_Work task_
Reproduce each entry below exactly as it appears.

_Exercise material_
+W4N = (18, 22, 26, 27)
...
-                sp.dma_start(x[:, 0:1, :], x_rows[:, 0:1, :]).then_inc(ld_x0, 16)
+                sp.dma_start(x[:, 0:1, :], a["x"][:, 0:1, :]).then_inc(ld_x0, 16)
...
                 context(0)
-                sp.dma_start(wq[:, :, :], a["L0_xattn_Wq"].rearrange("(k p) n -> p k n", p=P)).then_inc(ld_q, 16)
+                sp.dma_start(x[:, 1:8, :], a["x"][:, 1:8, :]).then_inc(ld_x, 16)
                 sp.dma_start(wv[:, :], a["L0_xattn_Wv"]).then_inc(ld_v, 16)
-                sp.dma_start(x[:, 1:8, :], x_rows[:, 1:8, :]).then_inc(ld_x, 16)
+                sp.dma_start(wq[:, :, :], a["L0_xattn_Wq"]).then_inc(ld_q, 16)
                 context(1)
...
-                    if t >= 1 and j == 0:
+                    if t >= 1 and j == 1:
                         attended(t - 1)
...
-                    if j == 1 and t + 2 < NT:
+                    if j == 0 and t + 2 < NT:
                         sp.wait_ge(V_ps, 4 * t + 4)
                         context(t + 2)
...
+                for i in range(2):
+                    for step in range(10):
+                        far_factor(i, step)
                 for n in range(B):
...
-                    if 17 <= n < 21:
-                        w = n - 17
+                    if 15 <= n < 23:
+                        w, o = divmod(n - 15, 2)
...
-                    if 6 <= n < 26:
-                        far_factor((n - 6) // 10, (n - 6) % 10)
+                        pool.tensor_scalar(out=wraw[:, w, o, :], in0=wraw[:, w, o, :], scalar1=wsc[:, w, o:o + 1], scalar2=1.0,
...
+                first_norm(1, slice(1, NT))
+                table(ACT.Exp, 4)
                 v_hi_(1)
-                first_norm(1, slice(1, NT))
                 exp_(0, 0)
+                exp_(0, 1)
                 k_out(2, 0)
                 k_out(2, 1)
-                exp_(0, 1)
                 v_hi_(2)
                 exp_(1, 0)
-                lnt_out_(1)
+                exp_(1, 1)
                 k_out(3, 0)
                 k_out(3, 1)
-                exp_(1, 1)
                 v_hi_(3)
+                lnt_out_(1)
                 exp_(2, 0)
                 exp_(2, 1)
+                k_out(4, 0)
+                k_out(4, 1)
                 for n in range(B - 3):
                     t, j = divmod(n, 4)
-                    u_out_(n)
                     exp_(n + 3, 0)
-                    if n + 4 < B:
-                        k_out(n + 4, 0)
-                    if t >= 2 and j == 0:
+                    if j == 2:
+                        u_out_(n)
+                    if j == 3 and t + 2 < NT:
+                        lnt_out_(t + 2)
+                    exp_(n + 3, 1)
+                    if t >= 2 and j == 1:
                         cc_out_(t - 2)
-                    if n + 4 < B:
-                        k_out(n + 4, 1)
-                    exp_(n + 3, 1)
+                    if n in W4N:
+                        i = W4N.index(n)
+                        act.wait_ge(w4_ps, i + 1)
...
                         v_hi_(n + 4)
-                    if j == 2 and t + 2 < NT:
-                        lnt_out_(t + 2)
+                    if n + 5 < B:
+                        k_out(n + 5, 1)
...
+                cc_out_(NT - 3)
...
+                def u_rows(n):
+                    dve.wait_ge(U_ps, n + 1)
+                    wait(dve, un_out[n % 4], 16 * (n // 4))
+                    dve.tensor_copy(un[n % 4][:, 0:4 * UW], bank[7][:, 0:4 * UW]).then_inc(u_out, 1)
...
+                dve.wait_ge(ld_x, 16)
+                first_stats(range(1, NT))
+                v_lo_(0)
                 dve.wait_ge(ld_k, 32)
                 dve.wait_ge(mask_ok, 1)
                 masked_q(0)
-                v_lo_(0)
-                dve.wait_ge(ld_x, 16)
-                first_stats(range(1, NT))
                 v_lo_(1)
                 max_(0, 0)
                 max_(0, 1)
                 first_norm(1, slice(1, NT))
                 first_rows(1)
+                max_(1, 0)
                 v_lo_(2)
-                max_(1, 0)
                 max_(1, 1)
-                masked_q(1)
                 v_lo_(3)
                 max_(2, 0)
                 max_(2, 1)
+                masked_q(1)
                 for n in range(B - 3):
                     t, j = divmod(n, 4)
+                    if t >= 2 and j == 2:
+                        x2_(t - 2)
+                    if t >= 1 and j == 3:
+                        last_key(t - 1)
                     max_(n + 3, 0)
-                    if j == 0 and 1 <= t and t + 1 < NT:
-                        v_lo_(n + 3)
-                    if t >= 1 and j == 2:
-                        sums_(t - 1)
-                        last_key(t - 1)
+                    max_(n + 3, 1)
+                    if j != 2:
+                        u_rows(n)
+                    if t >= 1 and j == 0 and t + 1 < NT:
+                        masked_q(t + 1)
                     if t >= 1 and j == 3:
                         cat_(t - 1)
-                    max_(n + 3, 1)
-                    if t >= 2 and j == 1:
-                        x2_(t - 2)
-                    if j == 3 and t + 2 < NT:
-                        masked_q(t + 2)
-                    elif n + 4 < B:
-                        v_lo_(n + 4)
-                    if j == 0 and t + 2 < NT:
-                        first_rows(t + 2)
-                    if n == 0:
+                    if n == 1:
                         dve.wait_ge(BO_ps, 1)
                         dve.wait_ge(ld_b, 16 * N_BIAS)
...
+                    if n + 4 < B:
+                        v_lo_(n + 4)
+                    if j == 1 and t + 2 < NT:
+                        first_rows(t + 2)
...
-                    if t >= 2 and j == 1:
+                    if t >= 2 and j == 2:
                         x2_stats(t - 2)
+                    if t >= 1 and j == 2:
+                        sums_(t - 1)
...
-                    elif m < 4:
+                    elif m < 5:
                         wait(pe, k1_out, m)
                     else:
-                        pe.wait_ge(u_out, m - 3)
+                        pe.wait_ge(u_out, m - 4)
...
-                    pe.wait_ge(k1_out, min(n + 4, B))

_Solved problem_
+W4N = (18, 22, 26, 27)
...
-                sp.dma_start(x[:, 0:1, :], x_rows[:, 0:1, :]).then_inc(ld_x0, 16)
+                sp.dma_start(x[:, 0:1, :], a["x"][:, 0:1, :]).then_inc(ld_x0, 16)
...
                 context(0)
-                sp.dma_start(wq[:, :, :], a["L0_xattn_Wq"].rearrange("(k p) n -> p k n", p=P)).then_inc(ld_q, 16)
+                sp.dma_start(x[:, 1:8, :], a["x"][:, 1:8, :]).then_inc(ld_x, 16)
                 sp.dma_start(wv[:, :], a["L0_xattn_Wv"]).then_inc(ld_v, 16)
-                sp.dma_start(x[:, 1:8, :], x_rows[:, 1:8, :]).then_inc(ld_x, 16)
+                sp.dma_start(wq[:, :, :], a["L0_xattn_Wq"]).then_inc(ld_q, 16)
                 context(1)
...
-                    if t >= 1 and j == 0:
+                    if t >= 1 and j == 1:
                         attended(t - 1)
...
-                    if j == 1 and t + 2 < NT:
+                    if j == 0 and t + 2 < NT:
                         sp.wait_ge(V_ps, 4 * t + 4)
                         context(t + 2)
...
+                for i in range(2):
+                    for step in range(10):
+                        far_factor(i, step)
                 for n in range(B):
...
-                    if 17 <= n < 21:
-                        w = n - 17
+                    if 15 <= n < 23:
+                        w, o = divmod(n - 15, 2)
...
-                    if 6 <= n < 26:
-                        far_factor((n - 6) // 10, (n - 6) % 10)
+                        pool.tensor_scalar(out=wraw[:, w, o, :], in0=wraw[:, w, o, :], scalar1=wsc[:, w, o:o + 1], scalar2=1.0,
...
+                first_norm(1, slice(1, NT))
+                table(ACT.Exp, 4)
                 v_hi_(1)
-                first_norm(1, slice(1, NT))
                 exp_(0, 0)
+                exp_(0, 1)
                 k_out(2, 0)
                 k_out(2, 1)
-                exp_(0, 1)
                 v_hi_(2)
                 exp_(1, 0)
-                lnt_out_(1)
+                exp_(1, 1)
                 k_out(3, 0)
                 k_out(3, 1)
-                exp_(1, 1)
                 v_hi_(3)
+                lnt_out_(1)
                 exp_(2, 0)
                 exp_(2, 1)
+                k_out(4, 0)
+                k_out(4, 1)
                 for n in range(B - 3):
                     t, j = divmod(n, 4)
-                    u_out_(n)
                     exp_(n + 3, 0)
-                    if n + 4 < B:
-                        k_out(n + 4, 0)
-                    if t >= 2 and j == 0:
+                    if j == 2:
+                        u_out_(n)
+                    if j == 3 and t + 2 < NT:
+                        lnt_out_(t + 2)
+                    exp_(n + 3, 1)
+                    if t >= 2 and j == 1:
                         cc_out_(t - 2)
-                    if n + 4 < B:
-                        k_out(n + 4, 1)
-                    exp_(n + 3, 1)
+                    if n in W4N:
+                        i = W4N.index(n)
+                        act.wait_ge(w4_ps, i + 1)
...
                         v_hi_(n + 4)
-                    if j == 2 and t + 2 < NT:
-                        lnt_out_(t + 2)
+                    if n + 5 < B:
+                        k_out(n + 5, 1)
...
+                cc_out_(NT - 3)
...
+                def u_rows(n):
+                    dve.wait_ge(U_ps, n + 1)
+                    wait(dve, un_out[n % 4], 16 * (n // 4))
+                    dve.tensor_copy(un[n % 4][:, 0:4 * UW], bank[7][:, 0:4 * UW]).then_inc(u_out, 1)
...
+                dve.wait_ge(ld_x, 16)
+                first_stats(range(1, NT))
+                v_lo_(0)
                 dve.wait_ge(ld_k, 32)
                 dve.wait_ge(mask_ok, 1)
                 masked_q(0)
-                v_lo_(0)
-                dve.wait_ge(ld_x, 16)
-                first_stats(range(1, NT))
                 v_lo_(1)
                 max_(0, 0)
                 max_(0, 1)
                 first_norm(1, slice(1, NT))
                 first_rows(1)
+                max_(1, 0)
                 v_lo_(2)
-                max_(1, 0)
                 max_(1, 1)
-                masked_q(1)
                 v_lo_(3)
                 max_(2, 0)
                 max_(2, 1)
+                masked_q(1)
                 for n in range(B - 3):
                     t, j = divmod(n, 4)
+                    if t >= 2 and j == 2:
+                        x2_(t - 2)
+                    if t >= 1 and j == 3:
+                        last_key(t - 1)
                     max_(n + 3, 0)
-                    if j == 0 and 1 <= t and t + 1 < NT:
-                        v_lo_(n + 3)
-                    if t >= 1 and j == 2:
-                        sums_(t - 1)
-                        last_key(t - 1)
+                    max_(n + 3, 1)
+                    if j != 2:
+                        u_rows(n)
+                    if t >= 1 and j == 0 and t + 1 < NT:
+                        masked_q(t + 1)
                     if t >= 1 and j == 3:
                         cat_(t - 1)
-                    max_(n + 3, 1)
-                    if t >= 2 and j == 1:
-                        x2_(t - 2)
-                    if j == 3 and t + 2 < NT:
-                        masked_q(t + 2)
-                    elif n + 4 < B:
-                        v_lo_(n + 4)
-                    if j == 0 and t + 2 < NT:
-                        first_rows(t + 2)
-                    if n == 0:
+                    if n == 1:
                         dve.wait_ge(BO_ps, 1)
                         dve.wait_ge(ld_b, 16 * N_BIAS)
...
+                    if n + 4 < B:
+                        v_lo_(n + 4)
+                    if j == 1 and t + 2 < NT:
+                        first_rows(t + 2)
...
-                    if t >= 2 and j == 1:
+                    if t >= 2 and j == 2:
                         x2_stats(t - 2)
+                    if t >= 1 and j == 2:
+                        sums_(t - 1)
...
-                    elif m < 4:
+                    elif m < 5:
                         wait(pe, k1_out, m)
                     else:
-                        pe.wait_ge(u_out, m - 3)
+                        pe.wait_ge(u_out, m - 4)
...
-                    pe.wait_ge(k1_out, min(n + 4, B))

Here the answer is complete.